Ella siguió la dirección de su mirada. En efecto, formaban un grupo aparte, como si hubiesen querido aislarse voluntariamente del resto. Identificó a David Blanes, Sergio Marini y Reinhard Silberg, así como a un joven físico experimental de Oxford que había intervenido después de Silberg, Colin Craig. Charlaban animadamente.
– Craig fue uno de mis mentores en física de partículas -le explicó Valente-. Me animó a presentarme a la prueba de admisión de Blanes… Silberg es profesor de filosofía de la ciencia y doctor en historia. Y fíjate en esa tía tan alta del vestido morado que está junto a Craig…
Hubiera sido difícil no fijarse, opinaba Elisa, porque se trataba de una mujer despampanante. Su largo pelo castaño colgaba en vertical hasta el centro de las nalgas, como la punta de un lápiz, y su espléndida silueta se moldeaba con una ropa elegante aunque sencilla. Iba acompañada de una chica que parecía muy joven y ostentaba una llamativa melena albina. Elisa no conocía a ninguna de las dos. Valente agregó:
– Es Jacqueline Clissot, de Montpellier, una figura de la paleontología mundial, además de antropóloga. La de pelo blanco debe de ser una de sus alumnas…
– ¿Qué hacen aquí? No intervienen en ninguna mesa…

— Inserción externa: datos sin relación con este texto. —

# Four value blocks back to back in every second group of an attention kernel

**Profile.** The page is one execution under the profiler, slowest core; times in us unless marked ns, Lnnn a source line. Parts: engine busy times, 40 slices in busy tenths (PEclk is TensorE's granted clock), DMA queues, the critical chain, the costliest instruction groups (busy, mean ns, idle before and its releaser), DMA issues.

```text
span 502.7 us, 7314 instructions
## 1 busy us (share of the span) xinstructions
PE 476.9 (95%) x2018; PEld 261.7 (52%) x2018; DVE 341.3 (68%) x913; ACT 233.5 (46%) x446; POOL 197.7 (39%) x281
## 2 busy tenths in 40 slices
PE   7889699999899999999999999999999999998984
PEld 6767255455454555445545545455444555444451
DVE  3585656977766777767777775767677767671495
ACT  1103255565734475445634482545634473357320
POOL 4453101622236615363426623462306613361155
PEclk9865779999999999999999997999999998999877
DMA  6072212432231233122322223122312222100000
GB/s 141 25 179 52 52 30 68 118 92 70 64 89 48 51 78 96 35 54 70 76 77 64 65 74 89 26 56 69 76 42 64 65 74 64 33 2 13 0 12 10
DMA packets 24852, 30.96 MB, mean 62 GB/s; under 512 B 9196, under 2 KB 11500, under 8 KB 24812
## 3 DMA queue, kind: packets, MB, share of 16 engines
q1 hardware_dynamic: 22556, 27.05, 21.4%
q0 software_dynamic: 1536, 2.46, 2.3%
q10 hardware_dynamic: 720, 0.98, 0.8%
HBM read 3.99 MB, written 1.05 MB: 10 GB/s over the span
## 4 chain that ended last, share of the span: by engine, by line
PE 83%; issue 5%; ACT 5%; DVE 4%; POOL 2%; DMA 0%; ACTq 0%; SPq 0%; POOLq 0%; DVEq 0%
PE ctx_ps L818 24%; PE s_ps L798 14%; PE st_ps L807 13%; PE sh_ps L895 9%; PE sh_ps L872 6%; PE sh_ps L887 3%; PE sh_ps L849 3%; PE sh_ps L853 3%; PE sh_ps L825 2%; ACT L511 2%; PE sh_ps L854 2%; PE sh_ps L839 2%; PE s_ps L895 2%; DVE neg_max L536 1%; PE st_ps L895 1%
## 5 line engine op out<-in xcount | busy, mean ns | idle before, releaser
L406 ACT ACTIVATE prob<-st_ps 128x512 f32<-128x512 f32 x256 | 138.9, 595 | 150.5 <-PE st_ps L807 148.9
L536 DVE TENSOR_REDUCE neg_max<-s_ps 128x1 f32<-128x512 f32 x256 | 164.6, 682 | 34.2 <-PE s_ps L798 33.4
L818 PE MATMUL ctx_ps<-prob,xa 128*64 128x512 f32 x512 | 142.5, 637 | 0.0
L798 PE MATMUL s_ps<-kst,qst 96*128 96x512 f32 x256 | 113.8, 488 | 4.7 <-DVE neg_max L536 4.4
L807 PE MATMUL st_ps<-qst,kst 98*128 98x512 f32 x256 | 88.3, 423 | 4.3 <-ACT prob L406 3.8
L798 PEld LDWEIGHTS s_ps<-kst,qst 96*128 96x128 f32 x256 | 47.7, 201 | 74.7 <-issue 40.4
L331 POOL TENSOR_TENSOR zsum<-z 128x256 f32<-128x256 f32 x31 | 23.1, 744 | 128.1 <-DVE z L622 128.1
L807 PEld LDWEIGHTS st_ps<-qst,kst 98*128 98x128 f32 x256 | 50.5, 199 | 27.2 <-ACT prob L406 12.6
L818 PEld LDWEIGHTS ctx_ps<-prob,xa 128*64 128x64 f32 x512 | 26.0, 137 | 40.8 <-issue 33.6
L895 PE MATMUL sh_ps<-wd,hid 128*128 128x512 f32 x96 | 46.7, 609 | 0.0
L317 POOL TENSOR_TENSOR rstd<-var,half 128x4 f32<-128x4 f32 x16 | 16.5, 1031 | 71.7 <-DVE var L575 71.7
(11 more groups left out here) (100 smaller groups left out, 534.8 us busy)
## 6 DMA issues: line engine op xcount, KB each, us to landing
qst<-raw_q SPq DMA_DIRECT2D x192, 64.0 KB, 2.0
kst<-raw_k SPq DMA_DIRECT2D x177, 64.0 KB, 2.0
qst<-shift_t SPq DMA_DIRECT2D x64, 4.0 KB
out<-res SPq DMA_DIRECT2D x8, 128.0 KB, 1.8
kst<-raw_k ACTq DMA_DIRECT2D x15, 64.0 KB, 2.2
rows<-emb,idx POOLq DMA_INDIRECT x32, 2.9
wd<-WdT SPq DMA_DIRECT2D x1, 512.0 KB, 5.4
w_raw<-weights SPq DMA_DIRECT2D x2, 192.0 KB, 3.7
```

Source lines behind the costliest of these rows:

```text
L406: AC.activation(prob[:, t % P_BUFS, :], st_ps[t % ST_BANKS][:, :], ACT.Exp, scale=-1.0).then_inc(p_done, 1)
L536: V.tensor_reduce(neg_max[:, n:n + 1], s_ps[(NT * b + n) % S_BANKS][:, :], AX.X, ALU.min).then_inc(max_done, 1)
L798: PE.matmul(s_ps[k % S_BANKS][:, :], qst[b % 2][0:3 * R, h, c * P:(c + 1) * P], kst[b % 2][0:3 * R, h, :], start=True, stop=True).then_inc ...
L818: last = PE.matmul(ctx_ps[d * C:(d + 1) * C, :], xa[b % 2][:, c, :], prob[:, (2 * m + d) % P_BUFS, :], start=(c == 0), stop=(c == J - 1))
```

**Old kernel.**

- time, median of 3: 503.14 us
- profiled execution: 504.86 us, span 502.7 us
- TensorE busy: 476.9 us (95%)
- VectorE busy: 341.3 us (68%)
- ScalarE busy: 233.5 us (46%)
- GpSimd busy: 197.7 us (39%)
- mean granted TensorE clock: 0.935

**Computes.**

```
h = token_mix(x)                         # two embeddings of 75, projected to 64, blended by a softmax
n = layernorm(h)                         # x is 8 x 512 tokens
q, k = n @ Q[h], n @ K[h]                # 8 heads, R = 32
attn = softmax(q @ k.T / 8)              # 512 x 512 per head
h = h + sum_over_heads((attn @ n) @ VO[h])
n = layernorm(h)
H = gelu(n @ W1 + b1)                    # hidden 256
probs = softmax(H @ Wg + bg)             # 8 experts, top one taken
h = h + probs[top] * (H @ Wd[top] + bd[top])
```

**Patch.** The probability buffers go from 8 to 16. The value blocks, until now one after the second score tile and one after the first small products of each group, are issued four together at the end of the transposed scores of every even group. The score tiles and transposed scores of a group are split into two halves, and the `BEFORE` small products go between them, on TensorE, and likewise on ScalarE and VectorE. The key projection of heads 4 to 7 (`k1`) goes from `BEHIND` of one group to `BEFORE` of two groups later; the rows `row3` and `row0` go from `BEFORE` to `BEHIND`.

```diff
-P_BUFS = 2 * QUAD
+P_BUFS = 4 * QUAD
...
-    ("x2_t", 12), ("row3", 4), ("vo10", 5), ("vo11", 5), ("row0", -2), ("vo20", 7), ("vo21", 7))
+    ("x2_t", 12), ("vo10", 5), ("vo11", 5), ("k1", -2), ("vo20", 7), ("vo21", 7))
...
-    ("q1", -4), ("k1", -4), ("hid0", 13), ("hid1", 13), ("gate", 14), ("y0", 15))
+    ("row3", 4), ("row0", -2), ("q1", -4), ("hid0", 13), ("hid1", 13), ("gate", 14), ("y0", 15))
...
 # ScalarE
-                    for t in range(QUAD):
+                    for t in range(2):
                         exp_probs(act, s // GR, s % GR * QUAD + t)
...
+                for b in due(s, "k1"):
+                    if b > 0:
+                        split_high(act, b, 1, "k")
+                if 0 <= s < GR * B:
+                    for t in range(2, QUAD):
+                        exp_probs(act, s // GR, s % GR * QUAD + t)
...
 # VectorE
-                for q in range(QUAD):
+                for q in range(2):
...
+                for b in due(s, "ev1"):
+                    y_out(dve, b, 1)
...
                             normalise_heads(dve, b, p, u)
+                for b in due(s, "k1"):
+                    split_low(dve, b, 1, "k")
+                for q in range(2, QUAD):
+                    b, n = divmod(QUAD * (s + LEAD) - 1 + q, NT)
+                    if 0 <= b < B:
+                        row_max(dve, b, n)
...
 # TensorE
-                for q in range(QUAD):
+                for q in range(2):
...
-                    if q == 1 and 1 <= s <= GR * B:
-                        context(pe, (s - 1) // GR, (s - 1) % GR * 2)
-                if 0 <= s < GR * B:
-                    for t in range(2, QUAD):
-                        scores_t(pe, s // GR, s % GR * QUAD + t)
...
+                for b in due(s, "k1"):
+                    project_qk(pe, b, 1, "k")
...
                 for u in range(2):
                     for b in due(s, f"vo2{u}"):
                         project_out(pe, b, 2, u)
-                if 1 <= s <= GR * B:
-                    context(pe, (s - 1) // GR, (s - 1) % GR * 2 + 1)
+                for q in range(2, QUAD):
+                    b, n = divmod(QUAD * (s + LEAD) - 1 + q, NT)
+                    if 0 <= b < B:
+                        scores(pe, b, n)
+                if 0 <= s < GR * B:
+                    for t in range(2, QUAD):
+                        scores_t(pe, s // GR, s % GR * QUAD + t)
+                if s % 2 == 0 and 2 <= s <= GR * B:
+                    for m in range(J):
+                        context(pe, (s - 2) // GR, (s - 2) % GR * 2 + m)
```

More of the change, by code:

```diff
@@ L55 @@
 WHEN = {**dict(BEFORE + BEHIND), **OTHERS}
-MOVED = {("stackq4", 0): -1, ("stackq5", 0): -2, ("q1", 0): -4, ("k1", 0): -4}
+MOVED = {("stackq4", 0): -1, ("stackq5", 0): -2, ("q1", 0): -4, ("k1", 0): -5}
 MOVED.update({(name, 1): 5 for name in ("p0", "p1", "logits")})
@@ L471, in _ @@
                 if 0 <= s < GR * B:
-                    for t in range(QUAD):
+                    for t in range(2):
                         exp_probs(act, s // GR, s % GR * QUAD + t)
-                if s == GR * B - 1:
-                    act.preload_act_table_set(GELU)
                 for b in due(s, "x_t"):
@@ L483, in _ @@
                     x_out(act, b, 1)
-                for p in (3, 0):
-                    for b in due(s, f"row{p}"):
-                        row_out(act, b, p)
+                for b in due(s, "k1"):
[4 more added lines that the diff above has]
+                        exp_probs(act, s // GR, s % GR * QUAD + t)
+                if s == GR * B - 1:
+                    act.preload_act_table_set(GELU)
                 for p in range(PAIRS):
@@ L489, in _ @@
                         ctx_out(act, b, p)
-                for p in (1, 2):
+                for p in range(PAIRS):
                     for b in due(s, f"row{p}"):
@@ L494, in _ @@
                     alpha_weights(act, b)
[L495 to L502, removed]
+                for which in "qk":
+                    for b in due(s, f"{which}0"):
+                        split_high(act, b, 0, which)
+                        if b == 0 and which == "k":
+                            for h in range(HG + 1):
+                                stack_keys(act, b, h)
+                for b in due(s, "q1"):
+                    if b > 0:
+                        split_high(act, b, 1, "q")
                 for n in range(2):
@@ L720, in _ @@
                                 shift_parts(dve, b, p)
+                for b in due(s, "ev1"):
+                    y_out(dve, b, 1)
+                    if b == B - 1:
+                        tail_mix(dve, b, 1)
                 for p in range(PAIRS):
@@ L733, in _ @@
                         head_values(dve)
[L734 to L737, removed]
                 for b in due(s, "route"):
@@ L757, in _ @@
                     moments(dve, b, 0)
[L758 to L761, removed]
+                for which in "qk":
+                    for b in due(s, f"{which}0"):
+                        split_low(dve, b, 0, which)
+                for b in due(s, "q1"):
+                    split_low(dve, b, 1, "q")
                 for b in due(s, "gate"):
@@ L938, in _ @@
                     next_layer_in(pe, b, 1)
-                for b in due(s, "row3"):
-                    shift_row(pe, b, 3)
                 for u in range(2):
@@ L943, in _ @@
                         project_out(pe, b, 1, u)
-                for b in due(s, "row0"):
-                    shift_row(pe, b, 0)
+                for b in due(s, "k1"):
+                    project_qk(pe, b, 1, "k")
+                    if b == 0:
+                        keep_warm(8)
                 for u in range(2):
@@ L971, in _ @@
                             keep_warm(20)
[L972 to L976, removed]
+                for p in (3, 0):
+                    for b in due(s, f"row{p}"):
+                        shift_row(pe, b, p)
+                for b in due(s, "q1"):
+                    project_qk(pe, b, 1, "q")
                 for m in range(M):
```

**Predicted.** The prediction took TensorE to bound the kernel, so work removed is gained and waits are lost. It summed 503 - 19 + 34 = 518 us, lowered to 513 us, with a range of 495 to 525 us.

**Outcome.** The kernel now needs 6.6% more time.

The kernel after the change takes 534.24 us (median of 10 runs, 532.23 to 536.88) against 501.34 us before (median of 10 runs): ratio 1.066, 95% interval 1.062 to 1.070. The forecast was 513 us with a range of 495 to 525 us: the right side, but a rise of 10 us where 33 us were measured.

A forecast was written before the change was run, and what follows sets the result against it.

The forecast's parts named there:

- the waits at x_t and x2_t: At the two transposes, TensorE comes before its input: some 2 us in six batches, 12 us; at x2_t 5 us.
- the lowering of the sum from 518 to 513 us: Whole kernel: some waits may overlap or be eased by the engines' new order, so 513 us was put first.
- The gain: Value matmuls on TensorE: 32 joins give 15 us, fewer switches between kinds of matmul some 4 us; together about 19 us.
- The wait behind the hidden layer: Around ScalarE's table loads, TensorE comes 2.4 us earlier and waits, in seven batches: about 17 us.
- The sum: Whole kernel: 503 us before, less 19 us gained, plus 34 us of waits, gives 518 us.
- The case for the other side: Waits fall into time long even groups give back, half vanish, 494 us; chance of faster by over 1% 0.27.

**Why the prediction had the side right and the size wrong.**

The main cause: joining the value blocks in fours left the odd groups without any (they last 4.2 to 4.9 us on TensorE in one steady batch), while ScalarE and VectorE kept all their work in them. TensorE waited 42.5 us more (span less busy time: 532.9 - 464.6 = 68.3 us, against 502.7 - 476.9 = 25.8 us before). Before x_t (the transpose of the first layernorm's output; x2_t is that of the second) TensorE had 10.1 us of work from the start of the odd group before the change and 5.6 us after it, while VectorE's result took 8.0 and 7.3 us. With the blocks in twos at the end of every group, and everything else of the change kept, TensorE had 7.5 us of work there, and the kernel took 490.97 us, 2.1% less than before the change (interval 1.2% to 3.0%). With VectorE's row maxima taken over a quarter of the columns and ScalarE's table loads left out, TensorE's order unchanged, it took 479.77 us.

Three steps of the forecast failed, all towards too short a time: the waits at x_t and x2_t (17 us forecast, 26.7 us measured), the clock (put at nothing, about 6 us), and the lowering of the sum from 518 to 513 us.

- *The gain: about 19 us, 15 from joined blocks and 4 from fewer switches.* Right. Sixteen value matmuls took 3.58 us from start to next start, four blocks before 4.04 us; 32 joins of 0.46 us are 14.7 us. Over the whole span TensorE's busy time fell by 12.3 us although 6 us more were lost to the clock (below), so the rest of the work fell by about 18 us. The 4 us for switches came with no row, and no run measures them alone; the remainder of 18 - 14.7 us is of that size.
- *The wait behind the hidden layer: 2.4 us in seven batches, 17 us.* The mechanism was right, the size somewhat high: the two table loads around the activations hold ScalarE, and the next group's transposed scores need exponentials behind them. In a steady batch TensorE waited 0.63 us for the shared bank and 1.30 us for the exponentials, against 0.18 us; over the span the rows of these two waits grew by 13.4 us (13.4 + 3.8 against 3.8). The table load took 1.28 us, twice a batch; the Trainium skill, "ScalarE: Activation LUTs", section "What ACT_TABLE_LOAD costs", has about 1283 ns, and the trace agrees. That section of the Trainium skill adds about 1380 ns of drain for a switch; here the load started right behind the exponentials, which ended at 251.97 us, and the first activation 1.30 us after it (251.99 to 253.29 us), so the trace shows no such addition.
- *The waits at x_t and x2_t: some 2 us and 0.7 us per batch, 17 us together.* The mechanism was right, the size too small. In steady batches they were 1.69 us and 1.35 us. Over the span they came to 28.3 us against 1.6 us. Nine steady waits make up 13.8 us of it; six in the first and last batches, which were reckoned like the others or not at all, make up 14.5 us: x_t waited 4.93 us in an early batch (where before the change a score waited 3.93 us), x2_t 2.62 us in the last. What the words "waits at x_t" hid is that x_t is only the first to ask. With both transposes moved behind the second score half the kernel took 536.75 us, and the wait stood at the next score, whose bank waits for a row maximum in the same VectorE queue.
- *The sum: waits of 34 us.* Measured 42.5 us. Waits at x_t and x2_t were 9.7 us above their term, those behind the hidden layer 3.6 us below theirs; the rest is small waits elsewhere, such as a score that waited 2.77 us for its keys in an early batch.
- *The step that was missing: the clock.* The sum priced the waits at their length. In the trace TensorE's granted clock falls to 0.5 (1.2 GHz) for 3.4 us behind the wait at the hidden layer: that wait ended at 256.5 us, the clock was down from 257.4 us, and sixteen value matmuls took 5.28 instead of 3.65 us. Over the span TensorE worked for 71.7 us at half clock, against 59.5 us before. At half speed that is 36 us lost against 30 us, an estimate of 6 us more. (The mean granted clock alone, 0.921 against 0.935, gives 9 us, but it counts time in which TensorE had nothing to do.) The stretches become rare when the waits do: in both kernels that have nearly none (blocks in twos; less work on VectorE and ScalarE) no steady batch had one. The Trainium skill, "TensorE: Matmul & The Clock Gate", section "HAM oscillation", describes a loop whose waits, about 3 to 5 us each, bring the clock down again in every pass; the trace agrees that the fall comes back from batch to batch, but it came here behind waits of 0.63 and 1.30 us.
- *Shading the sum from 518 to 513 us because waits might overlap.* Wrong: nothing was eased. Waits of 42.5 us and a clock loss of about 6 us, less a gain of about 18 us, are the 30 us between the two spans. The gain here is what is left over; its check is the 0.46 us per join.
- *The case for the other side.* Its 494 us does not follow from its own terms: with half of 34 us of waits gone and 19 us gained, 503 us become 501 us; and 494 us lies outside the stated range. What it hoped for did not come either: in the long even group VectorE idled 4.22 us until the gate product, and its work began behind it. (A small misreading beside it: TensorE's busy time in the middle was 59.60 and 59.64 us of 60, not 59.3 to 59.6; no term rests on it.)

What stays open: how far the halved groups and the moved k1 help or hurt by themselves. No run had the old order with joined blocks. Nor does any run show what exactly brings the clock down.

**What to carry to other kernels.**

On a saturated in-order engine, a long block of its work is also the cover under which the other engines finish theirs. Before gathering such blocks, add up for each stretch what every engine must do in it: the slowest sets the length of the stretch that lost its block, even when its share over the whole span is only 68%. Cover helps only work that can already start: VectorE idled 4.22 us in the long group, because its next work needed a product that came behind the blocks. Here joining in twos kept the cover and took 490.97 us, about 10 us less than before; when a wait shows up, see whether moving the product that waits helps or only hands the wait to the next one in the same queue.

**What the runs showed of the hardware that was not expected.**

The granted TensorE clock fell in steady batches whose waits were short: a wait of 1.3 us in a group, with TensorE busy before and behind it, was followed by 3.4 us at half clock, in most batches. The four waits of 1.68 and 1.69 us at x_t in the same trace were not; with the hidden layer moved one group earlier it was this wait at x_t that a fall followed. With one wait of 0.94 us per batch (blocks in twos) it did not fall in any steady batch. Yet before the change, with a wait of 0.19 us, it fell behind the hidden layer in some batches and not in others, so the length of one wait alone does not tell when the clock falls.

– Es justo lo que me pregunto yo. Creo que han venido a reunirse con Blanes. Este simposio ha sido una especie de encuentro familiar. Y entretanto, papá Blanes y mamá Marini se encargan de decirle a la comunidad científica que no esperen que la «secuoya» florezca este año. Se diría que su objetivo último ha sido mostrar las cartas y aclarar que nadie hace trampas. Curioso, ¿no? Pero no es todo.
Se alejó paseando con las manos en los bolsillos y Elisa lo siguió, intrigada a su pesar. Recorrieron el vestíbulo. Por los ventanales se advertía que la luz del verano aún no había capitulado.
– Lo más curioso es esto -continuó él-. Coincidí con Silberg y Clissot en Oxford, hace un par de meses. Tenía que tratar con Craig un asunto, y llamé a su despacho. Me abrió la puerta, pero estaba ocupado. Reconocí a Silberg, y quise saber quién sería la tía buena que lo acompañaba. Pero Craig no me los presentó. De hecho, parecía molesto con mi aparición… No obstante, ser amigo de las secretarias tiene sus ventajas: la de Craig me informó de todo después. Por lo visto, Clissot y Silberg mantenían conversaciones con su jefe desde hacía un año, y por fin se reunían en Oxford.